S.: No a quel punto i Burritos si erano sciolti, la nascita dei Sierra sarebbe venuta un poco più tardi. Così io mi sono messo a suonare con la mia band, con la quale vorrei realizzare l'album per l'Appaloosa.

 

D.: Hai però risposto alla chiamata di Lloyd Segal nel dicembre dello stesso anno quando sono ricomparsi i Burritos...

S.: Oh sì.

 

D.: E nell'aprile del '78 insieme con Sneeky e Gib sei entrato clamorosamente nei New Riders, per rimanerci un solo mese, nonostante un certo consenso riscosso. Mi puoi spiegare?

S.: L'idea è stata di Spencer (Dryden), allora manager del NRPS, che mi chiese di ritornare nel gruppo una sera, dopo un concerto al Palomino di L.A. Io gli risposi che avrei accettato solo se fossero stati coinvolti anche Sneeky e Gib.

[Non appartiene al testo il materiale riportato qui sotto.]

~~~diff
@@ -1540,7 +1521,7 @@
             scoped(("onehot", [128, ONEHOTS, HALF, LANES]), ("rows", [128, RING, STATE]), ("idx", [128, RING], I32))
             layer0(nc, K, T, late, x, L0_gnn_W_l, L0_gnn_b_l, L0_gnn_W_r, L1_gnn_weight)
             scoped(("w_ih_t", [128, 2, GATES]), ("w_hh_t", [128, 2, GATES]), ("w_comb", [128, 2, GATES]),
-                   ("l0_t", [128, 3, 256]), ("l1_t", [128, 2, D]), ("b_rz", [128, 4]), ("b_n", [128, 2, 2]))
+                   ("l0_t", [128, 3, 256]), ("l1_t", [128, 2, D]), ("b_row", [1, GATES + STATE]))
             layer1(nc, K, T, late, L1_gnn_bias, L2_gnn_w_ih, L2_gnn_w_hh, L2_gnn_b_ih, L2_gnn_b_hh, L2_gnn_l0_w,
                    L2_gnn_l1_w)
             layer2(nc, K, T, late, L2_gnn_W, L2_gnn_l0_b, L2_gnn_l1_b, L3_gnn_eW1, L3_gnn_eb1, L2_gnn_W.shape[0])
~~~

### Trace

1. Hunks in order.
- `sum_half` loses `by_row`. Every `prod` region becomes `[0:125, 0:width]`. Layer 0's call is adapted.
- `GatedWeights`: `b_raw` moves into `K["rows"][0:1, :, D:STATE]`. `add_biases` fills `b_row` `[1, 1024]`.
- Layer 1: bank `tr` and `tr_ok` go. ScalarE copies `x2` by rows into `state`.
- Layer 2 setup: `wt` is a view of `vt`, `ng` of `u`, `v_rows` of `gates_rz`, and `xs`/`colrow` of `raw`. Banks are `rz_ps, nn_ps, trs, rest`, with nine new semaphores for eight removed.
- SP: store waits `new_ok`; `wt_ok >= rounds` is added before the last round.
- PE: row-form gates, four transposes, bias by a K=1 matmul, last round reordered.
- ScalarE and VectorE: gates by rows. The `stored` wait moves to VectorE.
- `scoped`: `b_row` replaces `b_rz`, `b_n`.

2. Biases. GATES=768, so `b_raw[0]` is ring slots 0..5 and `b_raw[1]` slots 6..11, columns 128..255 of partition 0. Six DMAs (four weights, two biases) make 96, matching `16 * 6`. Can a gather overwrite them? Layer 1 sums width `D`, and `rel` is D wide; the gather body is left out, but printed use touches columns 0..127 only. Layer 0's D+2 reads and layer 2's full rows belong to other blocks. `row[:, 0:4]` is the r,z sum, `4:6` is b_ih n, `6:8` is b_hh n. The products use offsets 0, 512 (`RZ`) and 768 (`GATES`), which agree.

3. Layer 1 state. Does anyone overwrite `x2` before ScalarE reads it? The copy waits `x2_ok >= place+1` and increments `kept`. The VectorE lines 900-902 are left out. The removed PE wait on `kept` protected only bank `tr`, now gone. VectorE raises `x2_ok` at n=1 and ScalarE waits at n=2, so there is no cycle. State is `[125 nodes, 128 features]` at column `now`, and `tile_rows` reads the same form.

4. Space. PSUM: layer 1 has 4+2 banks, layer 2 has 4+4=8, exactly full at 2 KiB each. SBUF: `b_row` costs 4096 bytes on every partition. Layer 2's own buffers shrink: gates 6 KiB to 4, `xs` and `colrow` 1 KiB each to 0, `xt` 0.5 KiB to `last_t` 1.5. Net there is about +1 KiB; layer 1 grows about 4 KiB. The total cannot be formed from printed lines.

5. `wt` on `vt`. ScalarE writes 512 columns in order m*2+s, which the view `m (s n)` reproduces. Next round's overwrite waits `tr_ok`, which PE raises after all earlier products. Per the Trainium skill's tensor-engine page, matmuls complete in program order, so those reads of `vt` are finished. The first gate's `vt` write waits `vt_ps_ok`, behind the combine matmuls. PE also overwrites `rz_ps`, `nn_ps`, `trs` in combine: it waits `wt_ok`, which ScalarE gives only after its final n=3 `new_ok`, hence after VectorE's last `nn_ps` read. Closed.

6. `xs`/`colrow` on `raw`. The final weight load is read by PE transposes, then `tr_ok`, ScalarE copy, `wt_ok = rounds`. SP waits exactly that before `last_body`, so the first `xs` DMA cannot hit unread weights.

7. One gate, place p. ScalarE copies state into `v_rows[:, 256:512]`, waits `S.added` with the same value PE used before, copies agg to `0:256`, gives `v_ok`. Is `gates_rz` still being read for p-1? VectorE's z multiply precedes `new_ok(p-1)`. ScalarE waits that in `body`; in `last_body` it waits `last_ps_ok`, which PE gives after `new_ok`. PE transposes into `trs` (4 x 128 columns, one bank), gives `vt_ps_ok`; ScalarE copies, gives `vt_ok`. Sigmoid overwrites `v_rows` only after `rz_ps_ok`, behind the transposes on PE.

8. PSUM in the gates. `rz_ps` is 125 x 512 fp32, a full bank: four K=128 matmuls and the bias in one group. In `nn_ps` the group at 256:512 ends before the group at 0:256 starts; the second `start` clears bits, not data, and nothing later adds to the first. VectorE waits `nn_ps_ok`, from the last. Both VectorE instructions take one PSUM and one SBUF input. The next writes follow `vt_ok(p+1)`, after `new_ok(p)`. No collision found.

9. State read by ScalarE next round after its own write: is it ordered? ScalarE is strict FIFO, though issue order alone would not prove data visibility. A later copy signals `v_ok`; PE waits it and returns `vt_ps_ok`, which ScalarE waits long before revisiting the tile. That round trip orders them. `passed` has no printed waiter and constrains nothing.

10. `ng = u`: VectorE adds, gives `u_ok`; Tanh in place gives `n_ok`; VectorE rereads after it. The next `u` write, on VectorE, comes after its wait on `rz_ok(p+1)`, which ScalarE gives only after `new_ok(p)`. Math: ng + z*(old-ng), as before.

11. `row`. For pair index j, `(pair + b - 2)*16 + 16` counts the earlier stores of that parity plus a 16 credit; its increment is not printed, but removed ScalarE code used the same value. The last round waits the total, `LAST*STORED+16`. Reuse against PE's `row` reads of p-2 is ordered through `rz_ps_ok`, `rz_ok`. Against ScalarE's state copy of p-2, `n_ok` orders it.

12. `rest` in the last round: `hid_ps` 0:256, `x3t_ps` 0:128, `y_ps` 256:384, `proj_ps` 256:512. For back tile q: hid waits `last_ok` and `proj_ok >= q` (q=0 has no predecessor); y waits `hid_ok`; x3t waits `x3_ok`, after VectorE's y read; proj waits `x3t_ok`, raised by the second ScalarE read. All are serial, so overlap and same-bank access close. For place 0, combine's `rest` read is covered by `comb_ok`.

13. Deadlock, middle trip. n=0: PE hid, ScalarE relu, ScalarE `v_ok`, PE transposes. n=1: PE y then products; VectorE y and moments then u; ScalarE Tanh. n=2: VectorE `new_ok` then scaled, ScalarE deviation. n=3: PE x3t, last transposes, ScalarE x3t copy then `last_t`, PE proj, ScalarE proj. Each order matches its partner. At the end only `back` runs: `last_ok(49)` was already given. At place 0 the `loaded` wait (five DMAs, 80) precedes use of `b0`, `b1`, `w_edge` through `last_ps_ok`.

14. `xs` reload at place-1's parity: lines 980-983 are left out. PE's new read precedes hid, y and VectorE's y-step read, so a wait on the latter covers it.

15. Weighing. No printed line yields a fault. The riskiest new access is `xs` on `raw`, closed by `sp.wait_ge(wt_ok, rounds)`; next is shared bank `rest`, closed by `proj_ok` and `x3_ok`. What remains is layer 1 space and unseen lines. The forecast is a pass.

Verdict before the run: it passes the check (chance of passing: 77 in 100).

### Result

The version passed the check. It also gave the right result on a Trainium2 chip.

Così abbiamo fatto un tour in sei, John Dawson, Davis Nelson, Pat Shananah (alla batteria) e noi tre. Ma non ci siamo trovati, i due blocchi messi insieme erano troppo diversi, alcuni volevano crescere, altri invece preferivano restar fermi...

 

D.: Subito dopo c'è stato il famoso tour giapponese. Come mai è apparso il nome di Jim Ibbotson, oltre quello di Gene Parsons, sui manifesti pubblicitari?

S.: Chi lo sa. Io avevo telefonato a Ibbotson, che era stato con me negli Evergreen Blueshoes, chiedendogli se voleva unirsi a noi per l'occasione ma lui rifiutò. Qualcuno deve aver frainteso il tentativo. Nel frattempo abbiamo conosciuto Greg Harris...

 

D.: Con cui avete registrato l'album dal vivo in Tokyo. Tenuto conto che lo avete prodotto voi stessi, mi sarei aspettato qualcosina di più. Perché non avete pensato di usare altri pezzi, come Citizen Kane per esempio, di cui facevate allora un'ottima versione? Sarebbe stata l'occasione per mostrare a molti che dopo tutto era buono.

S.: Anche questo disco per la verità non è nostro fino in fondo, non sono apparsi gli stessi brani che avevamo scelto, c'è mancato un controllo completo essendo stato pubblicato troppo lontano.

 

D.: Quando la Regency lo ha reso disponibile anche negli States voi vi siete esibiti, con Hoyt Axton, in uno spettacolo di beneficenza, al Santa Monica Civic Auditorium, a favore degli indiani Cumash in lotta contro l'apertura di una miniera di uranio nello loro riserva.

S.: Un'idea di Stuart Dickman, un amico molto vicino ai problemi delle minoranze etniche. che abbiamo condiviso.

 

D.: Senti Skip, e se Jackson Browne o quelli di MUSE vi avessero chiesto di esibirvi per la loro causa quale risposta avreste dato?

S.: Saremmo andati di corsa naturalmente.

 

D.: Per una convinta adesione a favore della energia solare o per la pubblicità che avrebbe potuto derivarne?

S.: Per entrambe le ragioni credo.

 

D.: Perché Greg Harris se ne andato? Mi è dispiaciuto moltissimo.

S.: È difficile rispondere, ad un certo punto la sua decisione è apparsa chiaramente prossima, inevitabile. Sono d'accordo con te comunque nel considerare Greg un musicista di talento e di sicuro avvenire.

 

D.: È vero che scrivi canzoni anche con Robert Hunter, il lyricist dei Grateful Dead?

S.: Sì e quasi certamente ne inciderò una nell'album che registrerò per quella piccola casa italiana.

 

D.: Ancora una domanda, quali sono i tuoi rapporti con Roger oggi e che ne pensi del suo ultimo album City?

S.: City non è un granché innovativo, Roger può fare di più e meglio. L'ho sentito prima di partire e mi è sembrato un po' stanco della sua avventura con Chris. Mi ha detto che il suo nuovo LP è terminato e che dopo la sua pubblicazione andrà in tournée negli States. A quel punto il suo futuro dipenderà dalla fortuna del disco. Se non avrà successo mi ha confidato che vorrebbe tornare a fare il folksinger.